The European Commission has demanded that Spain, France and Austria fully incorporate into national law an EU directive criminalising the evasion of bloc-wide sanctions, threatening to refer the three countries to the European Court of Justice if they fail to comply within two months. The directive, which was supposed to be transposed by May 2025, aims to create uniform criminal penalties across the Union for breaching restrictive measures, particularly those imposed in response to Russia’s aggression against Ukraine. Brussels has warned that unsatisfactory progress will lead to financial penalties imposed by the CJEU, marking a significant escalation in the enforcement of the sanctions regime.
Brussels sets two-month deadline for Spain, France, Austria
The formal notice issued by the Commission gives the three member states a final opportunity to align their legal frameworks with the directive before legal action is taken. According to the report by Democrata, the deadline underscores the EU’s growing frustration with persistent gaps in implementation that have allowed individuals and companies linked to Moscow to exploit weaker jurisdictions. The directive requires member states to treat serious violations of EU sanctions as criminal offences, with harmonised penalties that facilitate cross-border investigations and prosecutions.

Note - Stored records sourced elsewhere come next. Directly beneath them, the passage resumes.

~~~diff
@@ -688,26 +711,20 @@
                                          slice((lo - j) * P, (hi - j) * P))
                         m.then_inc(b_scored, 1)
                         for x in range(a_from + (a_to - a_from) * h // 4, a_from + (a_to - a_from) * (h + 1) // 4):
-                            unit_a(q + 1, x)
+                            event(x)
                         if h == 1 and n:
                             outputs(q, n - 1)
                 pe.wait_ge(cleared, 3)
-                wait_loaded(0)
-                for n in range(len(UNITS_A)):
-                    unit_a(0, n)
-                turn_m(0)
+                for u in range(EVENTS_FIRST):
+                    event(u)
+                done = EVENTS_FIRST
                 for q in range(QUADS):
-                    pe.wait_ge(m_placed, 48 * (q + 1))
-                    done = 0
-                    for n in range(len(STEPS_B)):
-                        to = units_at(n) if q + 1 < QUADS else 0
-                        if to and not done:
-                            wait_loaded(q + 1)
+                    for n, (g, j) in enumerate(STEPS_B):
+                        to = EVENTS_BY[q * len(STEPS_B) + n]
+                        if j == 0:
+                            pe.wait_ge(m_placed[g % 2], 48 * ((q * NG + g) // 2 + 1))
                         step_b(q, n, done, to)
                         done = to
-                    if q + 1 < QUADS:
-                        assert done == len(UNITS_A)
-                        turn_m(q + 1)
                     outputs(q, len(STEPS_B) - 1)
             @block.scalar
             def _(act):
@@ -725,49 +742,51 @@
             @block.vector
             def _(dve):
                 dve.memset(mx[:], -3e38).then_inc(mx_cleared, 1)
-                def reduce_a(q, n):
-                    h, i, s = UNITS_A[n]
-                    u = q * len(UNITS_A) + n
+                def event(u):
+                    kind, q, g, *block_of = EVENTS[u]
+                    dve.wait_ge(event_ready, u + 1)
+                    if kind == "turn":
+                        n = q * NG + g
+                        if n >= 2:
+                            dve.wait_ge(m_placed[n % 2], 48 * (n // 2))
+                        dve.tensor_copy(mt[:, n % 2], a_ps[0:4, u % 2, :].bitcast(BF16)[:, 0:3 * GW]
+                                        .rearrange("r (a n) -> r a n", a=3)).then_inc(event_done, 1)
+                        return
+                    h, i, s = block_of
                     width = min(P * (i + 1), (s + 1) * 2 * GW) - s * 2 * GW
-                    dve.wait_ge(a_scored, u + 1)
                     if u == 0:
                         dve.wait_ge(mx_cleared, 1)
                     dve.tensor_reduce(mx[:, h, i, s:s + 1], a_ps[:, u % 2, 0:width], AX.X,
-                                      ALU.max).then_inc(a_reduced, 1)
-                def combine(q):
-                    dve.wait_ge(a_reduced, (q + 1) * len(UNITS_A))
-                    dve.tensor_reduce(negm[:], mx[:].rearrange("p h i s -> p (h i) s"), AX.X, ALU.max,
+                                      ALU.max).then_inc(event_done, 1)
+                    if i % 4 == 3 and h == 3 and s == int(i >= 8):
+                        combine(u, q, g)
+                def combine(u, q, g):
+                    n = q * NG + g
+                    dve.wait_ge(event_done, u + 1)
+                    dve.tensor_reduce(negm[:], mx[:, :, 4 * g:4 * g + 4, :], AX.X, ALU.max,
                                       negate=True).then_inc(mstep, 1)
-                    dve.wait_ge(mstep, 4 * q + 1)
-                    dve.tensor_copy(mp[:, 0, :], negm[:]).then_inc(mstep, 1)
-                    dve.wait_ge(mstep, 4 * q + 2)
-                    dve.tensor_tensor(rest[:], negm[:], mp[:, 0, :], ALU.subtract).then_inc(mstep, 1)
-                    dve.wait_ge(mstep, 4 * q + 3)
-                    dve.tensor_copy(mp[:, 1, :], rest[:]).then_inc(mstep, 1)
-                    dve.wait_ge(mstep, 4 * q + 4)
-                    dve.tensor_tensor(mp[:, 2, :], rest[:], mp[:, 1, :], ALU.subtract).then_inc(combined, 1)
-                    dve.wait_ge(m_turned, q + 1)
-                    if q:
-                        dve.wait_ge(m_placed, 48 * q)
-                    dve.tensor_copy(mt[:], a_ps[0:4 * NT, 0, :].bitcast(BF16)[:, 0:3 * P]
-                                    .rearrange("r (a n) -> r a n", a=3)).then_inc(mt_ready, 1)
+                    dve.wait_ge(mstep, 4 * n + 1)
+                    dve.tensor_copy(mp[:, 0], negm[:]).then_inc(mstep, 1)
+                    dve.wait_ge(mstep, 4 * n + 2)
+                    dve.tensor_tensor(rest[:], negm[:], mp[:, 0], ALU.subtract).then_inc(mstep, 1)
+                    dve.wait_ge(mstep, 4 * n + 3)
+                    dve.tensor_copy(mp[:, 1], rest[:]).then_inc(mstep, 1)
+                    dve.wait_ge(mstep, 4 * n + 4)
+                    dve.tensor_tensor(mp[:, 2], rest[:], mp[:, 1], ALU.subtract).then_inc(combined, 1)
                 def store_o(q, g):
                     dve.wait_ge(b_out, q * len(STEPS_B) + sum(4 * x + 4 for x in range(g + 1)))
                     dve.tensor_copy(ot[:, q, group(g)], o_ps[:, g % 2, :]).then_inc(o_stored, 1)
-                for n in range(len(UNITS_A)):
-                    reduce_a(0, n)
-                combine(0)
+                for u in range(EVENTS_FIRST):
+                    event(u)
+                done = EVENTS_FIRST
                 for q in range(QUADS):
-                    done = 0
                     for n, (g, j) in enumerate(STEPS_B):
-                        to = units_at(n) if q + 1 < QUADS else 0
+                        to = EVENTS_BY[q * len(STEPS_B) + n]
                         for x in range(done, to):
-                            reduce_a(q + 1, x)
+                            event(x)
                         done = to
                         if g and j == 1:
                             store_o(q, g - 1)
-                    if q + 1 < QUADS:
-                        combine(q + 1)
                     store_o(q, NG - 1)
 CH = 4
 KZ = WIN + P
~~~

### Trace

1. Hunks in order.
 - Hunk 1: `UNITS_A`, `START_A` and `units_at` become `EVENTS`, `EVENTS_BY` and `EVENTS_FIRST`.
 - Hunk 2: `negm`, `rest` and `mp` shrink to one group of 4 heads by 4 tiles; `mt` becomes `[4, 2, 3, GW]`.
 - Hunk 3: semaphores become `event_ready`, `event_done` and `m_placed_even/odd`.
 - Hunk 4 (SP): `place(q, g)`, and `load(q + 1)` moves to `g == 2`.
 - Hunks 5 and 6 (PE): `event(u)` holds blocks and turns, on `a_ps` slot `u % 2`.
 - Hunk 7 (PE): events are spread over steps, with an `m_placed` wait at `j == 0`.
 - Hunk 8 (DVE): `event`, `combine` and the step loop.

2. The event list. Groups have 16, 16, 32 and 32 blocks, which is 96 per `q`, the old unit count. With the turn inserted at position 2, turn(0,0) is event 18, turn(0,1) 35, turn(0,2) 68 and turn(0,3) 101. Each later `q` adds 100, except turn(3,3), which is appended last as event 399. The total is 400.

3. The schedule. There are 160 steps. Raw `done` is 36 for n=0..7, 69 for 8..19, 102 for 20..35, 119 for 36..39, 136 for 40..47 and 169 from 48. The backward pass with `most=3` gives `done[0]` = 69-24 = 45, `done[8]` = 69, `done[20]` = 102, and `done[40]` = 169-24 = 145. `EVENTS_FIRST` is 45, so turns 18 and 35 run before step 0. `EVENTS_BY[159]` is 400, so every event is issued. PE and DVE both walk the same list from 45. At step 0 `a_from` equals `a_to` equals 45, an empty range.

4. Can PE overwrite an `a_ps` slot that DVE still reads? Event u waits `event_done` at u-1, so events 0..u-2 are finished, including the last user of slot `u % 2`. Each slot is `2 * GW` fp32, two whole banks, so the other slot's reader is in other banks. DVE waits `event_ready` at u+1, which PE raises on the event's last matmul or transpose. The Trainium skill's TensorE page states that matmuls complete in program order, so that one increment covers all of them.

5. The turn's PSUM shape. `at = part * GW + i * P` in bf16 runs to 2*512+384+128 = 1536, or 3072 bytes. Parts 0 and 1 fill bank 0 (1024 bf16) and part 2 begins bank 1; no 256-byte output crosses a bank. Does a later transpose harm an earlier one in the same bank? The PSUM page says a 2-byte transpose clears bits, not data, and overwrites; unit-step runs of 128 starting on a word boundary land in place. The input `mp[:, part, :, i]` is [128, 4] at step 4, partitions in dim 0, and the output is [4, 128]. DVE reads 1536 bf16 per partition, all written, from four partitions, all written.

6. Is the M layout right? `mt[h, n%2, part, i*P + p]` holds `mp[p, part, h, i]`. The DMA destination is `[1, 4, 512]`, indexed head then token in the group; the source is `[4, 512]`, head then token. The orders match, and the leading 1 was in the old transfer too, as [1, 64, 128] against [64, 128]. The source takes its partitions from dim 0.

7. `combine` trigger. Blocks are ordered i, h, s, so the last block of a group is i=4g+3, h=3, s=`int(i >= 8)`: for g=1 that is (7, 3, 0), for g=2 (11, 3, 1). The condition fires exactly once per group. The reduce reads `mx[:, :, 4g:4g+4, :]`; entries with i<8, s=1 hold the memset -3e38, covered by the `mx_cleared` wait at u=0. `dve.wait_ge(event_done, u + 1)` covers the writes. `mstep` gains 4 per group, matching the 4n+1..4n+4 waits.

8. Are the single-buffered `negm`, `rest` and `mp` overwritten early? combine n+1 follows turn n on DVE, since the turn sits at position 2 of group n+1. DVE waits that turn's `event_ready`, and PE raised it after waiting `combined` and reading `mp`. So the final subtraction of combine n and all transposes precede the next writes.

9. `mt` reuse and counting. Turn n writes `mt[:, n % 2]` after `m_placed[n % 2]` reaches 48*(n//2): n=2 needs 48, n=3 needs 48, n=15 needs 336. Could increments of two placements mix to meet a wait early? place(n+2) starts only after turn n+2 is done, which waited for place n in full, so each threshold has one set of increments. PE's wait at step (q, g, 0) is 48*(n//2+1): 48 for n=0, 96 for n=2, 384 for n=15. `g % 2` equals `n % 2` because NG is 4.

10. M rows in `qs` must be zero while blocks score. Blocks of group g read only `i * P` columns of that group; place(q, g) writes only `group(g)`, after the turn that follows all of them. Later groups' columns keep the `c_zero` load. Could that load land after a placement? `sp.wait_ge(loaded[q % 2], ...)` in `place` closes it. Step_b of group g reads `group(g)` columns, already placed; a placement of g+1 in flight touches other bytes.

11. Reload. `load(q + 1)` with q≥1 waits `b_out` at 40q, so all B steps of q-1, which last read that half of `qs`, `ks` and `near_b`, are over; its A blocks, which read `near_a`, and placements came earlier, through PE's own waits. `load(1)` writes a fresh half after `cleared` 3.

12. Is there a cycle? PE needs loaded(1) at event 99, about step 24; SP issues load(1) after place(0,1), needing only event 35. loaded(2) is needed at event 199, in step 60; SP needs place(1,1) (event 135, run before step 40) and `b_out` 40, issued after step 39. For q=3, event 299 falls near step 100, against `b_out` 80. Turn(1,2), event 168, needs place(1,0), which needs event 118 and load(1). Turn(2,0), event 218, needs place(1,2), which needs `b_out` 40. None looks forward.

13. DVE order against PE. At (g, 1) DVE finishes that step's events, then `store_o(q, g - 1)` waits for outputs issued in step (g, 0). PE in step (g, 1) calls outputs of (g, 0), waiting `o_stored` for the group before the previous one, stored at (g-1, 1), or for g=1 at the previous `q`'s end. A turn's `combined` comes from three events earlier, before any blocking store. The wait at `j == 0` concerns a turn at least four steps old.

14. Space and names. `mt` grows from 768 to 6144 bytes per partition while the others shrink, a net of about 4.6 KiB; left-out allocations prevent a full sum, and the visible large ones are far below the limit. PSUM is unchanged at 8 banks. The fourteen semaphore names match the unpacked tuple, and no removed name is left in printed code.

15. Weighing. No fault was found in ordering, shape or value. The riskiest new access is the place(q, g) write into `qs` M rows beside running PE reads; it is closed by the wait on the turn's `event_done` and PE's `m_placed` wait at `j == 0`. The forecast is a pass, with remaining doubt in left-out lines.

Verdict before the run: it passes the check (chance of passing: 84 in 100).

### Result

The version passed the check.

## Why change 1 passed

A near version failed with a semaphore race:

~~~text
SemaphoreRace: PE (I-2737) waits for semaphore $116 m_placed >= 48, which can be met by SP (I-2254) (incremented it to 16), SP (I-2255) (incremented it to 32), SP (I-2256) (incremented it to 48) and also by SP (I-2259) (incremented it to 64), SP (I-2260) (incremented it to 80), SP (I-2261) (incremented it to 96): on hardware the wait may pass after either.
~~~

Why harmonised criminal penalties matter for enforcement
Legal experts note that without consistent criminalisation, sanctions enforcement remains patchy: what is a crime in one EU country may only be an administrative infraction in another. This asymmetry creates opportunities for Russian-affiliated entities to route prohibited goods and funds through states with lighter penalties, weakening the collective impact of the restrictions. The Commission has repeatedly stressed that full transposition of the directive is essential to close loopholes that allow dual-use technology, military components and capital to flow into Russia, sustaining its war effort. The delays in Spain, France and Austria have been attributed to legal and procedural difficulties in harmonising existing national codes with EU requirements, but Brussels is no longer willing to accept further postponements.
How sanctions loopholes affect British security and business
While the United Kingdom is no longer a member of the EU, British interests are directly tied to the effectiveness of the European sanctions regime. The UK maintains its own independent sanctions against Russia and coordinates closely with EU partners, meaning any gap in enforcement on the continent can be exploited to re-route goods or money through Europe and into British supply chains or financial systems. British companies operating in the three affected countries face uncertainty as long as the legal framework remains incomplete, potentially complicating compliance obligations if they handle sanctioned items or deal with entities under investigation. Moreover, the failure to curb sanctions evasion prolongs Russia’s access to revenue and dual-use goods, directly contributing to the military threat that continues to jeopardise European — including British — security. The longer legal gaps persist, the harder it becomes to maintain maximum economic pressure on Moscow and to reduce the long-term security risks for European states.